Living rough in Lebanon without medicine, electricity or fuel
Ahmad, his wife and four young children wake up day after day at dawn, when the humid heat of late July floods their small flat on the outskirts of Beirut as soon as the fan blades stop with the four- to five-hour blackout that recurs every morning.
For weeks now, government electricity has been reaching Lebanese homes for only one or two hours a day, while the companies that operate the private electricity generators ration supplies because of a shortage of fuel to run them.
"Government electricity doesn't even reach one hour a day, the rest is all from the generator and the generator is cut from 6am to 10am or 11am. All of us, including the children, get up at 6 a.m. because of the heat," Ahmad told Efe, sitting in the semi-darkness of his home in the Shatila refugee camp, a large Palestinian-populated neighbourhood.
The economic crisis unleashed at the end of 2019 in Lebanon, one of the worst worldwide in the past century and a half, has plunged more than half the population into poverty and the recent deterioration of the situation makes it almost impossible for this Palestinian family, whose only livelihood is Ahmad's carpenter's salary, to make ends meet.
"There are many things we can no longer buy, including chicken and (red) meat. A lot of things," he repeats.

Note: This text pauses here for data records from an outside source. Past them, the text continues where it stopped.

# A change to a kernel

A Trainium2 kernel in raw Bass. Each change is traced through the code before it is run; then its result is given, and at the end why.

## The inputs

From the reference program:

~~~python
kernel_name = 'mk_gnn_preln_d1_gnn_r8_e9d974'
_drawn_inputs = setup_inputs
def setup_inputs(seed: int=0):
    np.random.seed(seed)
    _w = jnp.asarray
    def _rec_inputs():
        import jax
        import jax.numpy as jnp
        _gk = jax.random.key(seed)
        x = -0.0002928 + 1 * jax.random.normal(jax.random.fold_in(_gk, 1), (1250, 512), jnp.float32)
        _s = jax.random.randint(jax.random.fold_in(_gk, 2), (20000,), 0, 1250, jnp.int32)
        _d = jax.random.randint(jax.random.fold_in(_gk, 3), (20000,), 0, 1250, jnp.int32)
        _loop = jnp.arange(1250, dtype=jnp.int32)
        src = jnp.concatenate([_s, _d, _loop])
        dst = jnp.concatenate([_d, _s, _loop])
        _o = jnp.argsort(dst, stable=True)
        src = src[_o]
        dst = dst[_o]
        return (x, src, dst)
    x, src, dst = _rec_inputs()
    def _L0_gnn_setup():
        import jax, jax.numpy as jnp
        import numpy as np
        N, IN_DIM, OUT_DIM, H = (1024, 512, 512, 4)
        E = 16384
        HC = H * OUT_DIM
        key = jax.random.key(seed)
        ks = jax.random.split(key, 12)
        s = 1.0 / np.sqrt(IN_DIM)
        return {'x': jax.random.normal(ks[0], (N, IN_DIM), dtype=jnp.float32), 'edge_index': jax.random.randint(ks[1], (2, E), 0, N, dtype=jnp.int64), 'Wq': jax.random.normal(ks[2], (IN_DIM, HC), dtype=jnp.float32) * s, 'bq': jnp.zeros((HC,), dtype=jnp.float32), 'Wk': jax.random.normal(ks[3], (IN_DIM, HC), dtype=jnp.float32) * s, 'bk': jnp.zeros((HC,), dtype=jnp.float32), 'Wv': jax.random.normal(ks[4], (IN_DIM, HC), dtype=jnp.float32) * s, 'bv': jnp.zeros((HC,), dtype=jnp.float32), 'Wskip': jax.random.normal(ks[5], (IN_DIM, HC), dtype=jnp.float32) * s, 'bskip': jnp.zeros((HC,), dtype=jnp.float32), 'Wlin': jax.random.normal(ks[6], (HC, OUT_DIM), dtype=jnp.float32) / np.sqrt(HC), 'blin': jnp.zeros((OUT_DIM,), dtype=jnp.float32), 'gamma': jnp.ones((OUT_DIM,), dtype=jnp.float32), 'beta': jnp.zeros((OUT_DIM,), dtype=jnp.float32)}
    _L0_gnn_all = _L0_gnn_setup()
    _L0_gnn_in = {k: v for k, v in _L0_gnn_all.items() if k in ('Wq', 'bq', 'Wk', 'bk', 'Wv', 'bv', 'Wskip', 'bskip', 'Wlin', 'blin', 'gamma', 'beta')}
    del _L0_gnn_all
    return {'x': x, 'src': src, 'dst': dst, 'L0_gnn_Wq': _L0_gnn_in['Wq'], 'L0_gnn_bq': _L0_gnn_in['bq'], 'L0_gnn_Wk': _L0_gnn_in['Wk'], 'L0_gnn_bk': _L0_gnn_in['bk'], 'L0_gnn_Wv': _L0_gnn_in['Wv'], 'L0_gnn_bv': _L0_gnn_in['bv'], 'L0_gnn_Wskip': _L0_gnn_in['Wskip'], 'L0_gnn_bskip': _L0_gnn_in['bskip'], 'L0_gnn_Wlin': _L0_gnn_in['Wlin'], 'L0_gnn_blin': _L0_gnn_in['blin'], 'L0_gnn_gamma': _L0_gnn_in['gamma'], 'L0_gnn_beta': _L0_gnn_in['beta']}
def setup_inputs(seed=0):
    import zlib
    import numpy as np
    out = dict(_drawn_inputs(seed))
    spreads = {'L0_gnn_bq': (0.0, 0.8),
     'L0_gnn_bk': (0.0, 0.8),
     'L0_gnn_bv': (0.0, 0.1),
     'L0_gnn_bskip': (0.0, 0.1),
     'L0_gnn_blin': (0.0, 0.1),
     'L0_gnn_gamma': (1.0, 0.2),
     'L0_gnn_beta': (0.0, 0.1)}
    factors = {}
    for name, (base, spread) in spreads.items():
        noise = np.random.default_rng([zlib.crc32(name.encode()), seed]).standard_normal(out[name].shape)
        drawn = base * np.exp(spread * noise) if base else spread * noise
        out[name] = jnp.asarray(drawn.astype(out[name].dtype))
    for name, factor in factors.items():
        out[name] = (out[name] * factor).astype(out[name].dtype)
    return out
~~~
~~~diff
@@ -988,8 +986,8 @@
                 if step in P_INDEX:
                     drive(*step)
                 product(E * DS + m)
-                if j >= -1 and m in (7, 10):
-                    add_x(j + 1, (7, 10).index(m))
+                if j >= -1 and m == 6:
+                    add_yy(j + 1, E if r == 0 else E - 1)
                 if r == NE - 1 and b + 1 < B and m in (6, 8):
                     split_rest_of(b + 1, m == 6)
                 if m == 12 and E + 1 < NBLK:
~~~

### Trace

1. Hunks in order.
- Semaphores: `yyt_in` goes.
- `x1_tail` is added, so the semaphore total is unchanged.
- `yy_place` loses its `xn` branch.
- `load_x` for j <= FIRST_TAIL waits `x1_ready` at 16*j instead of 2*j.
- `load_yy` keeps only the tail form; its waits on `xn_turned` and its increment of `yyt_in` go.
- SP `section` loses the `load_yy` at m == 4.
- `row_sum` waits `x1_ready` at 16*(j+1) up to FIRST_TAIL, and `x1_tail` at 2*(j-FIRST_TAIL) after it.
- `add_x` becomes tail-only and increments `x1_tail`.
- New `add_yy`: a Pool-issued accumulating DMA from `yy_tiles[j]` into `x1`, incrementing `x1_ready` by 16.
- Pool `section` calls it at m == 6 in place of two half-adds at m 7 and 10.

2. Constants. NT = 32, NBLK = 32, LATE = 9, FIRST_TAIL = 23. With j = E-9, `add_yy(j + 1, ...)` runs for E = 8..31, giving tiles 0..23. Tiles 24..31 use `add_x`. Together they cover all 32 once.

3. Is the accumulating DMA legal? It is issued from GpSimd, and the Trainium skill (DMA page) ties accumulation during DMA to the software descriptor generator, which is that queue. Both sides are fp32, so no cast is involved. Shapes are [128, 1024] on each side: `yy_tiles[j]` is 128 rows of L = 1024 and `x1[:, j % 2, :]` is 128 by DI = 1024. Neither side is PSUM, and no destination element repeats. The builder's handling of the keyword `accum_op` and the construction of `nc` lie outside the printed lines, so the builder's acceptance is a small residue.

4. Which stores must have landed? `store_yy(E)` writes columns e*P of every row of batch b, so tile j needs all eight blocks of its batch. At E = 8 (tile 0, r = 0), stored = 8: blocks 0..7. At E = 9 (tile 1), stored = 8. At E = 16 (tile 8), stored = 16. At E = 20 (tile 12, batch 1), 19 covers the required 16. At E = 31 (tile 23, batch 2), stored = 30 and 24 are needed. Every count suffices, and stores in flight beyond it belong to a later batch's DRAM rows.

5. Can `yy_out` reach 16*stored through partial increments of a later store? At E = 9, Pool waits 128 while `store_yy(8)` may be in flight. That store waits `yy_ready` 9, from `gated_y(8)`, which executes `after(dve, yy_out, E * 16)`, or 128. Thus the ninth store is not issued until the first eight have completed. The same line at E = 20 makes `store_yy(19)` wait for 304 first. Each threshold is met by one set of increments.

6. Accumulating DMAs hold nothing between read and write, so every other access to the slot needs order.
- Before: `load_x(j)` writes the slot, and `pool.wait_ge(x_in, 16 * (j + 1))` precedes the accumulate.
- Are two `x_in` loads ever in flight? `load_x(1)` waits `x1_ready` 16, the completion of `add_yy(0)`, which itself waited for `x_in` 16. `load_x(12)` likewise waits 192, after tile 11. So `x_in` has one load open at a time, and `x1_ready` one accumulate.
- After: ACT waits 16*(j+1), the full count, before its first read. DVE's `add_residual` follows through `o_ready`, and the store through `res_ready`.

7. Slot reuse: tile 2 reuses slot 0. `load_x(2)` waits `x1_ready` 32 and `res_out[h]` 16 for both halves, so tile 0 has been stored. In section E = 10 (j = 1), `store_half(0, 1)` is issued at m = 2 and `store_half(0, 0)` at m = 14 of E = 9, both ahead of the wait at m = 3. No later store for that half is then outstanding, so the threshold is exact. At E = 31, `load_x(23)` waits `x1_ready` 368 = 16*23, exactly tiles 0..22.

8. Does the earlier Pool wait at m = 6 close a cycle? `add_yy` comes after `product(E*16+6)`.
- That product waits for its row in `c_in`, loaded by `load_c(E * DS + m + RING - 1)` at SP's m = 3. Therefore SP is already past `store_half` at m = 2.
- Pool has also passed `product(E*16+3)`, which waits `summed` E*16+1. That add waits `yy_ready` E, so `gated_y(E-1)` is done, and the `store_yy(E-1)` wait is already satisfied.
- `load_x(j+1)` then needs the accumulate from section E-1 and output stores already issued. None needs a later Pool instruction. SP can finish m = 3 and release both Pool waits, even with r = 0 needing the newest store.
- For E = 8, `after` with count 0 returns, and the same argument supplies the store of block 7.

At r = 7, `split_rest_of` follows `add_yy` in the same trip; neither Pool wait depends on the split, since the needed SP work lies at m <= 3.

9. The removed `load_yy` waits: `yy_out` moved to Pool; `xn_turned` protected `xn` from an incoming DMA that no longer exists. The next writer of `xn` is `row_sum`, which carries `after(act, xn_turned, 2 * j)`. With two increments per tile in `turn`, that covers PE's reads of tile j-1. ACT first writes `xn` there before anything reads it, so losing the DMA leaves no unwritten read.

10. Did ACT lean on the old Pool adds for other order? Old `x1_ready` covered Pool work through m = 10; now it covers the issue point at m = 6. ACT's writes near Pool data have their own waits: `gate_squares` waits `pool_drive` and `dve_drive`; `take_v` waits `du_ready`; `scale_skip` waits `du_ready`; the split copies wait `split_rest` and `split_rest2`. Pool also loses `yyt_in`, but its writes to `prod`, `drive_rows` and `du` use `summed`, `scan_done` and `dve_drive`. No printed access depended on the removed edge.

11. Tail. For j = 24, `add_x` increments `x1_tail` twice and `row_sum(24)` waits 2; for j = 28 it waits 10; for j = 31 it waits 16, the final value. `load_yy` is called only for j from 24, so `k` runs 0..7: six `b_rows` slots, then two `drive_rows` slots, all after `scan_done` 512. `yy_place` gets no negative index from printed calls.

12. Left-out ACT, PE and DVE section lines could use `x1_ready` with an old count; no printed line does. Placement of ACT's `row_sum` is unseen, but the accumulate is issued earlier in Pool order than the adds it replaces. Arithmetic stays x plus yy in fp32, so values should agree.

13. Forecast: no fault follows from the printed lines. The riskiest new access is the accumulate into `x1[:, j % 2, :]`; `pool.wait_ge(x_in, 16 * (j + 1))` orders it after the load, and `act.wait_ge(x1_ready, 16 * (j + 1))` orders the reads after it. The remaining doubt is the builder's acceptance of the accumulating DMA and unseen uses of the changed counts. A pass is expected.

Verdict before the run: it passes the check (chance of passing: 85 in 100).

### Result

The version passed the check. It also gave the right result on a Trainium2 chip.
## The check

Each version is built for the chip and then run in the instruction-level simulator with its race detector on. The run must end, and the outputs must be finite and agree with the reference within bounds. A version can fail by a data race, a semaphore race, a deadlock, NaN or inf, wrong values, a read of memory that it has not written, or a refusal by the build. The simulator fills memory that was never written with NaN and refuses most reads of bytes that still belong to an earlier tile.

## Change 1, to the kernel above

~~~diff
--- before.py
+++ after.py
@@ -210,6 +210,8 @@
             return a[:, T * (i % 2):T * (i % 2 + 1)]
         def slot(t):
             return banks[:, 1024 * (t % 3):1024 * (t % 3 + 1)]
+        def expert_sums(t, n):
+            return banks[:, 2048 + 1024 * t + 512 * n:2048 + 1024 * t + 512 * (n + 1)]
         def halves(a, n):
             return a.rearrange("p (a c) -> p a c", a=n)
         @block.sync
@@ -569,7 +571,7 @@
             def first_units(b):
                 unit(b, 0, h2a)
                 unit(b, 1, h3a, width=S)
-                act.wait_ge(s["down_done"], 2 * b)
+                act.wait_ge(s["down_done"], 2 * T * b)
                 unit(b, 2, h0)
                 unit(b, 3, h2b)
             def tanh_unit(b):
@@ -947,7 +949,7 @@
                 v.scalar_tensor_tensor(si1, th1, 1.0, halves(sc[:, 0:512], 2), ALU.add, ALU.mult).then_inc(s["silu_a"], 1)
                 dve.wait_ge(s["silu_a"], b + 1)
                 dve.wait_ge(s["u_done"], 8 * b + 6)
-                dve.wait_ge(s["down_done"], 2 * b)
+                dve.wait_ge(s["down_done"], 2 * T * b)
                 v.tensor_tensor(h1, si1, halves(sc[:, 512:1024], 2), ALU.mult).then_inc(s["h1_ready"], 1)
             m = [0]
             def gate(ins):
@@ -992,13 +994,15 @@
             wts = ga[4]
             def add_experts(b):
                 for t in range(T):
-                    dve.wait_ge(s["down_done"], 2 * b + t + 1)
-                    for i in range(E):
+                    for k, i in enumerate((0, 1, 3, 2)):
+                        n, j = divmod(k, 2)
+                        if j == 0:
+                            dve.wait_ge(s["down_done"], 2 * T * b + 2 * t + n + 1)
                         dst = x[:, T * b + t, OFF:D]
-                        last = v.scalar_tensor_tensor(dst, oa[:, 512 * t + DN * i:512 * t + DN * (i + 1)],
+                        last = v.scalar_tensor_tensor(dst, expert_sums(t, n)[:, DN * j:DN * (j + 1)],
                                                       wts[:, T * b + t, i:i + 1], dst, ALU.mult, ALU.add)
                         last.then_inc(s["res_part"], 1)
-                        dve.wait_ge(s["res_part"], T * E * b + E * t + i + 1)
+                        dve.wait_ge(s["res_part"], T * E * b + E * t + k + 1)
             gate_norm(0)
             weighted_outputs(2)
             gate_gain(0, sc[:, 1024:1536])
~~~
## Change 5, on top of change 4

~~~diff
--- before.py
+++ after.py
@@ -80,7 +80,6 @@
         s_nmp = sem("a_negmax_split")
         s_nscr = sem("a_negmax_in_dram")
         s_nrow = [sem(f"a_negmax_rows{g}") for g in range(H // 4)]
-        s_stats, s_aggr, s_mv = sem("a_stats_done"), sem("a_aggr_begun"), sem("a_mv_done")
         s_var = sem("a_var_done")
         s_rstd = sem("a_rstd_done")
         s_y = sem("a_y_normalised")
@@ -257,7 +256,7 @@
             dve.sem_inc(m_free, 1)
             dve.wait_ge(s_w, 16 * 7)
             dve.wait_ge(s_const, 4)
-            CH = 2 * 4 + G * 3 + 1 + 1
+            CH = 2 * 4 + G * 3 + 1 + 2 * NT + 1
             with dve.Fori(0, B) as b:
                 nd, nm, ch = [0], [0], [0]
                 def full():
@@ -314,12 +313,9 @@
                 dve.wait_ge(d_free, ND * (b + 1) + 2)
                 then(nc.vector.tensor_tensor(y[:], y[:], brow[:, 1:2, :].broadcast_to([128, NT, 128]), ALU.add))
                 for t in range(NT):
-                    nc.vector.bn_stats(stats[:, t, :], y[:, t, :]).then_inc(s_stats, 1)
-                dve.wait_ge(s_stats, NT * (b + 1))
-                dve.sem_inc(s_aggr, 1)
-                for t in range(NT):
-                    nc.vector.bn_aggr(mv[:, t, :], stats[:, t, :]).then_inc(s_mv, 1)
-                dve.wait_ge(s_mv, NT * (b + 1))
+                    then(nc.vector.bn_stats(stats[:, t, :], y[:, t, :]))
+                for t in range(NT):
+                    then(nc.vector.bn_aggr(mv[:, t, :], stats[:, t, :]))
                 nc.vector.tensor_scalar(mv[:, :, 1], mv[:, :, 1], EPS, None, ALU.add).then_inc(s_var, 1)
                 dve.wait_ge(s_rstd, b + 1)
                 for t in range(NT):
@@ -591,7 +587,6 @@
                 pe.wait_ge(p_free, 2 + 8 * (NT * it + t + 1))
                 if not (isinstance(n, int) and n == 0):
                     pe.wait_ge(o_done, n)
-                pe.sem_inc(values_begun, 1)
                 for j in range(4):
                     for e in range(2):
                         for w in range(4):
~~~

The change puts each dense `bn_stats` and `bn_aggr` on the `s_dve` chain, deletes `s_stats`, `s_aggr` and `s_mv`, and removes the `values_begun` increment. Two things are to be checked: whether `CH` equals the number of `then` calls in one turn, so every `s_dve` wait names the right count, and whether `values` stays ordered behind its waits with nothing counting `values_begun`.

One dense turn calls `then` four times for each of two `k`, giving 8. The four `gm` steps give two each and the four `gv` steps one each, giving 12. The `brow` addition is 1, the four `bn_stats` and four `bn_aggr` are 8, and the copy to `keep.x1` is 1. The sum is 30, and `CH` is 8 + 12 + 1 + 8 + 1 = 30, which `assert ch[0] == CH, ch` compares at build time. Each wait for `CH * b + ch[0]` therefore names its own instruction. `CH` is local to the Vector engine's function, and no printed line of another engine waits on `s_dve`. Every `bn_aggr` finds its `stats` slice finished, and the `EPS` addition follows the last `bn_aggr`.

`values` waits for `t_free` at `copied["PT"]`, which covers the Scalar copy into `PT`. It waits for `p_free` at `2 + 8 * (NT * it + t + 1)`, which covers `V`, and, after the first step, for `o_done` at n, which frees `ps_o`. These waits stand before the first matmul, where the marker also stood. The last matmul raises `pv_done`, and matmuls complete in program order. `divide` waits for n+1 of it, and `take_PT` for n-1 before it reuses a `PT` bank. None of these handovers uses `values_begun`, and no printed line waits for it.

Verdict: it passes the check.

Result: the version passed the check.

His salary is about 2.4 million pounds a month, when a family of five needs at least 3.5 million pounds for food alone, or about five times the Lebanese minimum wage, according to estimates by the American University of Beirut (AUB) Crisis Observatory.
In a report published this week, the centre warned that the prices of basic foodstuffs have risen by more than 50 % in just one month, while a list of ten staple foodstuffs such as vegetables, dairy products and oil has increased by 700 % since mid-2019.
The AUB Observatory attributes food inflation to the loss of value of the local currency against the dollar, which has depreciated by more than 90 % in just two years.
Many pharmacies in Beirut remain closed due to growing shortages of medicines. "Why would they open? What are they going to sell? There are no medicines," laments a pharmacist in one of the few pharmacies open in the east of the capital.
The woman, who requested anonymity for fear of reprisals, says with visible frustration that only parapharmacy products are sold, which barely covers the shop's operating costs.
She explains that the shop has "nothing" to offer its chronically ill customers, as it only receives "one or at most two packets" of the medicines they would need, and not on a regular basis.
Pharmaceutical distributors have been accused of stockpiling their stocks to sell them at much higher prices when the government lifts subsidies on medicines and other commodities due to lack of funds.
For their part, the authorities have been blamed for defaulting on millions in subsidy payments to suppliers.
"If it wasn't for the fact that he knows that many families live off this pharmacy, the owner would have closed it down a long time ago," says the shop assistant.
Not far away, in the Mar Mikhael district, young Rudolf Saad tries to run the family grocery store as best he can.
He doesn't pay much attention to most products and concentrates on selling cigarettes and alcoholic beverages, which are the most profitable in this nightlife area.
"The price changes every day, I buy alcohol and tobacco every day so I know what price to put on them", he explains to Efe in view of the instability of the exchange rate on the black market, which dictates the cost of practically everything in the Mediterranean country, with a highly dollarised economy.
Most shops in the capital have stopped putting prices on products and are also coping with the disastrous consequences of power cuts: Saad has had to reduce his selection of dairy products to "a tiny amount" to prevent them from spoiling.
Taxi drivers, meanwhile, can only work on days when they can get fuel, the shortage of which causes kilometres-long queues at petrol stations, many of which close at midday after running out.
One taxi driver tells Efe that the last time he filled up he was only given 12 litres after waiting three hours. He laments that he usually loses half of his working day to get petrol, but he knows that the survival of his four children depends on the little he earns from driving.